Mais toutes ces réflexions ne traversèrent l’esprit des chefs que comme un éclair. Au moment d’un assaut il y a peu de loisir pour la pensée, surtout lorsque l’affaire est aussi avancée que celle que nous décrivons maintenant. Aussi tous nos guerriers, en se précipitant vers le point de l’attaque, étaient-ils poursuivis par de vagues pressentiments plutôt qu’ils ne concevaient une idée bien claire des dangers qu’ils pouvaient courir.

Gottlob avait évidemment profité de son mieux du temps qu’il avait passé dans l’abbaye, pour connaître à fond tous les tours et détours des différents passages. Il fut bientôt devant la porte de l’habitation de l’abbé, qui fut brisée en mille pièces par un seul coup de marteau de Dietrich ; et aussitôt les flots d’une soldatesque turbulente et effrénée se précipitèrent dans les appartements vides. L’instant d’après, tous les assaillants étaient réunis sur le terrain qui était derrière cette portion des bâtiments.

S’il n’y a rien qui déconcerte plus la violence et l’emportement qu’une fermeté froide, il n’y a rien qui intimide plus des assaillants qu’une inaction qui semble en quelque sorte les braver.
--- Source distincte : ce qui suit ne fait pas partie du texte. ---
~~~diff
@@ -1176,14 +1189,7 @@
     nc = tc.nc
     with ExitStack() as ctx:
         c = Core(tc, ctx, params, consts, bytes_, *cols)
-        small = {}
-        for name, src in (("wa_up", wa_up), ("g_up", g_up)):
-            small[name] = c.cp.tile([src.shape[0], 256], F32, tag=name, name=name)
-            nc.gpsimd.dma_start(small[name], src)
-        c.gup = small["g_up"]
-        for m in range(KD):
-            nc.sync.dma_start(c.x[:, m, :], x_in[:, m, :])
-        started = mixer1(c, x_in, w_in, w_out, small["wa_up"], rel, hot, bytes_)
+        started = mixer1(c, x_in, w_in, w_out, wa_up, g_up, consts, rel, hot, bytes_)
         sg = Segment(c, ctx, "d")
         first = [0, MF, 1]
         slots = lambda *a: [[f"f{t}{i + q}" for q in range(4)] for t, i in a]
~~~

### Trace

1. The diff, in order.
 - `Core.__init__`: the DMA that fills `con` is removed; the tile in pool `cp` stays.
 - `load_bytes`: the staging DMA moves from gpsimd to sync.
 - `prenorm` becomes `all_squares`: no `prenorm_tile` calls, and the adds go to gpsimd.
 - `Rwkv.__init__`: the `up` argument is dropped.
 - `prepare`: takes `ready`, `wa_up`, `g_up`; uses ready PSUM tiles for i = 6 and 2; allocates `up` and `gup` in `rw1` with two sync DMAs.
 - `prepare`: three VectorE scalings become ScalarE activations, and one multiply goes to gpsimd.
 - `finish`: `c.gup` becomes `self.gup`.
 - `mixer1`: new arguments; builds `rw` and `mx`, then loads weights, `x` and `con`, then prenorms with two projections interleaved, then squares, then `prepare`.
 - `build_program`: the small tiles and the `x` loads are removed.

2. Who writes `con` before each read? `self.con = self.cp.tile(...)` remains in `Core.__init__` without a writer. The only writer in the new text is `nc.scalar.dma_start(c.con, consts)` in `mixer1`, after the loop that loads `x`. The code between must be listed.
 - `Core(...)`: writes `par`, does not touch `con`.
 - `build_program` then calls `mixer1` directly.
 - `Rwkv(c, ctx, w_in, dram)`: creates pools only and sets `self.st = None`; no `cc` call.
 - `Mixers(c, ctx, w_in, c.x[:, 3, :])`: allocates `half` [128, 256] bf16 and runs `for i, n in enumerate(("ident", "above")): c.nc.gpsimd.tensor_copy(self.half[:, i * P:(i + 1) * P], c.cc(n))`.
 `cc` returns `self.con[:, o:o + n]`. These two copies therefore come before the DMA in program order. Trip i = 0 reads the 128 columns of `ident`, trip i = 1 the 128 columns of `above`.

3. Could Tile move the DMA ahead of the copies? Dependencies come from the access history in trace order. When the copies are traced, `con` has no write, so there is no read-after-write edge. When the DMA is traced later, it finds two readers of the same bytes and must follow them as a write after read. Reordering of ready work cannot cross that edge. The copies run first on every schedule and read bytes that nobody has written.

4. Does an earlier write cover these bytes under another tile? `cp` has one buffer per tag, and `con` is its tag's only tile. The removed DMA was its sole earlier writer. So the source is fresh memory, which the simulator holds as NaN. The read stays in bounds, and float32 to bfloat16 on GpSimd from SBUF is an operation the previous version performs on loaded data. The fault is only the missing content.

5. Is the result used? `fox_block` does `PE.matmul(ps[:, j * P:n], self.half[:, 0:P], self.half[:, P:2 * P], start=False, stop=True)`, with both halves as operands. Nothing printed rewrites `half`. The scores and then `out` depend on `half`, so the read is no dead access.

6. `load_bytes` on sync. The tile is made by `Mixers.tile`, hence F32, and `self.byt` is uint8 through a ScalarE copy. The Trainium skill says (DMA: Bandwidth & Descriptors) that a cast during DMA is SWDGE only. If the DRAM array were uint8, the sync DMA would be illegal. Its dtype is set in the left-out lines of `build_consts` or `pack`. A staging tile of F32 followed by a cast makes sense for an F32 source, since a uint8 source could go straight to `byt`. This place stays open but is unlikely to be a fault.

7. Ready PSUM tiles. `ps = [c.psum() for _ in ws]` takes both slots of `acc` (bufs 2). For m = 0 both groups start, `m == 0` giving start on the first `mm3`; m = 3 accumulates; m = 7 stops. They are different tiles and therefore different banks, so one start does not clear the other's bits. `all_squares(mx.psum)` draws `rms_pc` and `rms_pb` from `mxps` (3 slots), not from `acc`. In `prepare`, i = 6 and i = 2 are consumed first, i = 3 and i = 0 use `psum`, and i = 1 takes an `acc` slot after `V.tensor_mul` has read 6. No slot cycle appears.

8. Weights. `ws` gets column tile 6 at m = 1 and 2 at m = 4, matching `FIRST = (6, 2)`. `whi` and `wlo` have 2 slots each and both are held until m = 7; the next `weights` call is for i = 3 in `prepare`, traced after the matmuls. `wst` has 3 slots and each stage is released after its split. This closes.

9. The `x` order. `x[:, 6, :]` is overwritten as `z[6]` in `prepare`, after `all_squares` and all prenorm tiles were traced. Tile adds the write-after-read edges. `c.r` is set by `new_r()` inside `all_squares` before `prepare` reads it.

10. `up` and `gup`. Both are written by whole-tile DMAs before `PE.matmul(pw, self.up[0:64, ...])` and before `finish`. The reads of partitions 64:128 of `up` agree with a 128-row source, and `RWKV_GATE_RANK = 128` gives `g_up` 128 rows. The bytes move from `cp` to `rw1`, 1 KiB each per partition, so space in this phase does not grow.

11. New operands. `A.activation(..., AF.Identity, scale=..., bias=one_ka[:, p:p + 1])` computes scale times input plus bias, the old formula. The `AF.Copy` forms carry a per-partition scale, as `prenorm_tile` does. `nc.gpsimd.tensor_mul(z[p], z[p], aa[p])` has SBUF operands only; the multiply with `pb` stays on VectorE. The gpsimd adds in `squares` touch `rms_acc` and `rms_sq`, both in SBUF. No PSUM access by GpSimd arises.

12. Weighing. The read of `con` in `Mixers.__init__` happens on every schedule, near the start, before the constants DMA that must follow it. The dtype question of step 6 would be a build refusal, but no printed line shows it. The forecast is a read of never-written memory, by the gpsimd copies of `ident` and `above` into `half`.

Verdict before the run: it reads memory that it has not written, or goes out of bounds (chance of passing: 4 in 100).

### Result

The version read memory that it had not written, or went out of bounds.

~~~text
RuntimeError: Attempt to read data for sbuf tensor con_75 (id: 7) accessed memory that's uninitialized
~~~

Dans de pareils moments l’imagination devient plus formidable que ne le seraient les traits de l’ennemi ; elle évoque des dangers à la place de ceux qui, vus de près, pourraient paraître moins redoutables. Chacun sait que le moment qui précède le premier choc d’une bataille est le plus critique pour le courage du soldat ; différer la résistance, c’est prolonger ce moment, et par conséquent en augmenter l’influence.

Tous nos champions, sans en excepter les chefs, ressentirent l’effet de ce calme mystérieux qui régnait chez les troupes de l’électeur. Ils en vinrent même au point de s’arrêter et de se former en groupe, position la plus propre à les exposer à une défaite ; et l’on entendit parler sourdement de mines et d’embuscades. Berchthold vit que le moment était critique et qu’il n’y avait pas un instant à perdre.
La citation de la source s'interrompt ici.